El apagón eléctrico que afectó a España y Portugal expuso con claridad que las infraestructuras críticas forman parte de sistemas cada vez más interconectados, en el que una incidencia proyecta efectos sobre servicios esenciales, movilidad, actividad económica y vida cotidiana. Por eso, más allá de la respuesta inmediata, episodios así deben servir para reforzar la supervisión técnica, el aprendizaje preventivo y la capacidad de anticipar riesgos en sistemas complejos. También accidentes como el de Adamuz recuerdan la importancia de la inversión en el mantenimiento de las infraestructuras y que, en infraestructuras críticas, la trazabilidad de los controles, la independencia de las evidencias y la claridad sobre el alcance de cada inspección resultan esenciales para conocer qué ha ocurrido, aprender de ello y reforzar la confianza pública. La DANA de octubre de 2024 en la Comunitat Valenciana evidenció que la seguridad de un territorio no depende solo de carreteras, puentes o vías ferroviarias, sino también de infraestructuras menos visibles, como las hídricas. 

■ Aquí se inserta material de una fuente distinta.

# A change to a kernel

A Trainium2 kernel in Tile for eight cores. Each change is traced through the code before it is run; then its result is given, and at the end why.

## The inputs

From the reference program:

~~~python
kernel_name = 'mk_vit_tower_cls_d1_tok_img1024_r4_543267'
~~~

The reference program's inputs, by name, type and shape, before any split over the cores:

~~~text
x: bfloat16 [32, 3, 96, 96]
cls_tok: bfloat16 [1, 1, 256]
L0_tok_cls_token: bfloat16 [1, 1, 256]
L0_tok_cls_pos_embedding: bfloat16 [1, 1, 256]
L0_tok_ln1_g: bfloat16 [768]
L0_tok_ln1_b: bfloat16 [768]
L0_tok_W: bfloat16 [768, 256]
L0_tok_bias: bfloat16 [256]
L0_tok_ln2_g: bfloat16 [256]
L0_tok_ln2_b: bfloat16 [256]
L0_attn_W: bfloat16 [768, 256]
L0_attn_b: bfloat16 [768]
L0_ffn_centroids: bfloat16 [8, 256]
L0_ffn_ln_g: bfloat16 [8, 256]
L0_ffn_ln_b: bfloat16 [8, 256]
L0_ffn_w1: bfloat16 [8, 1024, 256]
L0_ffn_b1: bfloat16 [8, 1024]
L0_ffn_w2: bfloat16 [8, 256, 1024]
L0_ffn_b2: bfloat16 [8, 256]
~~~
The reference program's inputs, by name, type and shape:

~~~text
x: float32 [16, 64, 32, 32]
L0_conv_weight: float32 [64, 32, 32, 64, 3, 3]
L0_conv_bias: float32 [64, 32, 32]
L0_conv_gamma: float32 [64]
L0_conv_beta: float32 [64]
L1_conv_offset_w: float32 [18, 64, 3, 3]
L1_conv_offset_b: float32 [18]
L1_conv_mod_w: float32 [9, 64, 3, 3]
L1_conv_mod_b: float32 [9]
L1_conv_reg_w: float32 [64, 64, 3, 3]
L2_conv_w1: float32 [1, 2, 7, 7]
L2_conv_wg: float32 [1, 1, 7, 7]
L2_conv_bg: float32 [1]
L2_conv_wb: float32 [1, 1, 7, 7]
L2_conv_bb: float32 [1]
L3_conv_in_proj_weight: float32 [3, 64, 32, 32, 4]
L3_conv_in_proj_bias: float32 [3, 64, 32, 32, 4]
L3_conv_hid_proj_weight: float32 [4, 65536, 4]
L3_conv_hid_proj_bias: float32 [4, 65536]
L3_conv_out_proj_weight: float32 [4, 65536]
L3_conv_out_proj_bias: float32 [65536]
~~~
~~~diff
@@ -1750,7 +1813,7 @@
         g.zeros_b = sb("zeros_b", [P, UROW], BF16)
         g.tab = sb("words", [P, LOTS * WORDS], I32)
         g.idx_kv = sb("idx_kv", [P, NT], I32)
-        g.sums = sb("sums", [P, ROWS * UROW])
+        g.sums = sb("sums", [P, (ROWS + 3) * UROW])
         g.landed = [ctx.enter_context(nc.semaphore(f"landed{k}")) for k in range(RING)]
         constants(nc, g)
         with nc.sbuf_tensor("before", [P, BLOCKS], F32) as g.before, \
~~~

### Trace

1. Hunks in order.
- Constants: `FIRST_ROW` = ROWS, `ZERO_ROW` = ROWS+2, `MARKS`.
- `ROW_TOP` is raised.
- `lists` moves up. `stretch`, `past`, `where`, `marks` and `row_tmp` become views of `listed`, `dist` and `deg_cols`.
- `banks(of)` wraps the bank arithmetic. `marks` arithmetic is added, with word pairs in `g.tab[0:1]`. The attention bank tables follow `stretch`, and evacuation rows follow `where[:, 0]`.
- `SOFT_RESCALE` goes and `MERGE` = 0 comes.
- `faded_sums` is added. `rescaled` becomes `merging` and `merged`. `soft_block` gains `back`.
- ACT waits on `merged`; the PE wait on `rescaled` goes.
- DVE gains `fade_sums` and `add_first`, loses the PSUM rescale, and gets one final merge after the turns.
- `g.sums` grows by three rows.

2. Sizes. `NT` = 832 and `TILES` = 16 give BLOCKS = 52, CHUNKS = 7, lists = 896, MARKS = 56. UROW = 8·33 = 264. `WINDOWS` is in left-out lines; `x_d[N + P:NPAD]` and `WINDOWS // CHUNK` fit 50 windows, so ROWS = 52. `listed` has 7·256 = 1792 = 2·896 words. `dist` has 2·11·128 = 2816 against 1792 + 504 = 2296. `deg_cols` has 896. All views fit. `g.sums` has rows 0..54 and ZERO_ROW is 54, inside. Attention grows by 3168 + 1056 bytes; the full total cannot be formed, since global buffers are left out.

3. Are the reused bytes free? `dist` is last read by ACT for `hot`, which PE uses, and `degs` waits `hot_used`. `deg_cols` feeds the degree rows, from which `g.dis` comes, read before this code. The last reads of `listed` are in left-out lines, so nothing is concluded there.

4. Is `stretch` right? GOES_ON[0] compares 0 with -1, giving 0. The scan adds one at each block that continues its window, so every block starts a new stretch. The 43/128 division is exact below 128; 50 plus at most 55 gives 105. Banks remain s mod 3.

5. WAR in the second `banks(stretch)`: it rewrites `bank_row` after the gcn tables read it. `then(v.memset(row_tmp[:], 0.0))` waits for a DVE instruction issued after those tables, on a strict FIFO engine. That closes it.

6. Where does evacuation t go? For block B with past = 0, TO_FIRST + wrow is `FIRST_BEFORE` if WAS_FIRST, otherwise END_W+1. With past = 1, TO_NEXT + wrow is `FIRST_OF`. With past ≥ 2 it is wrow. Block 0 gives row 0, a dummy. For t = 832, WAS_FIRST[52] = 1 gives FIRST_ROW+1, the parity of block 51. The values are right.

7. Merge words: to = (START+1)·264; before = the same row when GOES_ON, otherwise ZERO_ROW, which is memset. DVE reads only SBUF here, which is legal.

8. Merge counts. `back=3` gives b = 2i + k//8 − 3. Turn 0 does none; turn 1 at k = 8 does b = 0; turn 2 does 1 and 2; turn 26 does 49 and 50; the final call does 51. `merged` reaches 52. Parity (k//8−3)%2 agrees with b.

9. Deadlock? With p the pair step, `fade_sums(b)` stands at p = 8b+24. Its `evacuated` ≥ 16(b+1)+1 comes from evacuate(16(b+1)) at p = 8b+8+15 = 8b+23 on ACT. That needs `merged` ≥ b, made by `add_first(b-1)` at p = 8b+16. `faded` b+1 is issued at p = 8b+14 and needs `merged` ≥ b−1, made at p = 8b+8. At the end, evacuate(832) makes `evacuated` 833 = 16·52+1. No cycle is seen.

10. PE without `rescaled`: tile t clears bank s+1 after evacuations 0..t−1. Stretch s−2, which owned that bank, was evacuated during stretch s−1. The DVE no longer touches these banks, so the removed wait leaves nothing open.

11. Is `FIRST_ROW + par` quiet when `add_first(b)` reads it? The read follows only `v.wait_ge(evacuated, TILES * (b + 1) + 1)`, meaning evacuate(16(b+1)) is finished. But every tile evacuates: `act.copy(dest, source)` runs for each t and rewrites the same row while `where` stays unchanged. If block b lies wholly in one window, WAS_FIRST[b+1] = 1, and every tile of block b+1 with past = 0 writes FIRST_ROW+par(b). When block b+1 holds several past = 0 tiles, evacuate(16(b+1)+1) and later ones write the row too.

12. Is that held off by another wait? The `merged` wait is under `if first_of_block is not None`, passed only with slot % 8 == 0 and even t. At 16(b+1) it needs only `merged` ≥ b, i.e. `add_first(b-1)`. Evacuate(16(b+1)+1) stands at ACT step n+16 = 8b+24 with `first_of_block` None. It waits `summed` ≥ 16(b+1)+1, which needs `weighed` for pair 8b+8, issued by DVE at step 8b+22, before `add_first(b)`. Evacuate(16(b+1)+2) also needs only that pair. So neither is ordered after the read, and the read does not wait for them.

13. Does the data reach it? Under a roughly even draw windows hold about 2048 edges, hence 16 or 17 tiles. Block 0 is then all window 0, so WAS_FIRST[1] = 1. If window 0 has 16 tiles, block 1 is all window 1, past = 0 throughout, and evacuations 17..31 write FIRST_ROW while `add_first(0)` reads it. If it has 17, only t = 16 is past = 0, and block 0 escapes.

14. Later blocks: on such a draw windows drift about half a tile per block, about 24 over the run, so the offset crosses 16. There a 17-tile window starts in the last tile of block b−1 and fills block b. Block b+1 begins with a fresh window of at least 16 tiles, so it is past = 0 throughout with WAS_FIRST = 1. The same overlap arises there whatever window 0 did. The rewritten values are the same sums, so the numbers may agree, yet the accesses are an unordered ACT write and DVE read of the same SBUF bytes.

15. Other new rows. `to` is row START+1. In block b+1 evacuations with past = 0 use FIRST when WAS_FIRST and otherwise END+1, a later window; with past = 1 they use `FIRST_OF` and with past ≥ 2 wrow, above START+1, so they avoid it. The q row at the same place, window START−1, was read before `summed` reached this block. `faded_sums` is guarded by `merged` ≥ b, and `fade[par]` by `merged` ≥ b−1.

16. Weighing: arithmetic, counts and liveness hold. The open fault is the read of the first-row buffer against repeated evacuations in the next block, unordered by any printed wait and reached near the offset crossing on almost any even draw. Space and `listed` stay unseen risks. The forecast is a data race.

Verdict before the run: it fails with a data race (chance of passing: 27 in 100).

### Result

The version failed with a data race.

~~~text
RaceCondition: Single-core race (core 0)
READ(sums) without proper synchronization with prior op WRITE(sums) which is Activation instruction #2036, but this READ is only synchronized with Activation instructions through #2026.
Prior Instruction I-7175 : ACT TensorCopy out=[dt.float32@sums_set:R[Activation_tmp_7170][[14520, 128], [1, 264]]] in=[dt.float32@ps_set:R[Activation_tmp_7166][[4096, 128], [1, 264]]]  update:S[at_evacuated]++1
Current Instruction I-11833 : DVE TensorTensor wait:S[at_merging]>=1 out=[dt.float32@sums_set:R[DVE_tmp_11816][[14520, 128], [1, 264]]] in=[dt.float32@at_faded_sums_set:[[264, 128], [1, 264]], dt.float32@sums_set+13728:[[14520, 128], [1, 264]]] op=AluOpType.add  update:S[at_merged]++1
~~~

En Venezuela, dos terremotos consecutivos están dejando un balance devastador. Casi al tiempo, Japón registraba un gran terremoto, pero sin víctimas mortales. La diferencia no está solo en la intensidad del episodio sino en la cultura preventiva y la calidad de las normas técnicas

Los ejemplos internacionales apuntan en la misma dirección. En Venezuela, dos terremotos consecutivos de magnitud 7,2 y 7,5 están dejando un balance devastador aún por establecer, con miles de víctimas y decenas de miles de edificios dañados o destruidos. Casi al mismo tiempo, Japón registraba un terremoto de gran magnitud frente a la costa de Iwate, pero sin víctimas mortales y con daños muy limitados. La comparación no pretende simplificar realidades distintas, pero sí apuntar que, ante fenómenos extremos, la diferencia no está solo en la intensidad del episodio sino en la cultura preventiva y la calidad de las normas técnicas, en el mantenimiento continuado y los sistemas de alerta, en la preparación institucional y la eficacia de los controles. La prevención no elimina el riesgo, pero puede reducir de forma decisiva sus efectos.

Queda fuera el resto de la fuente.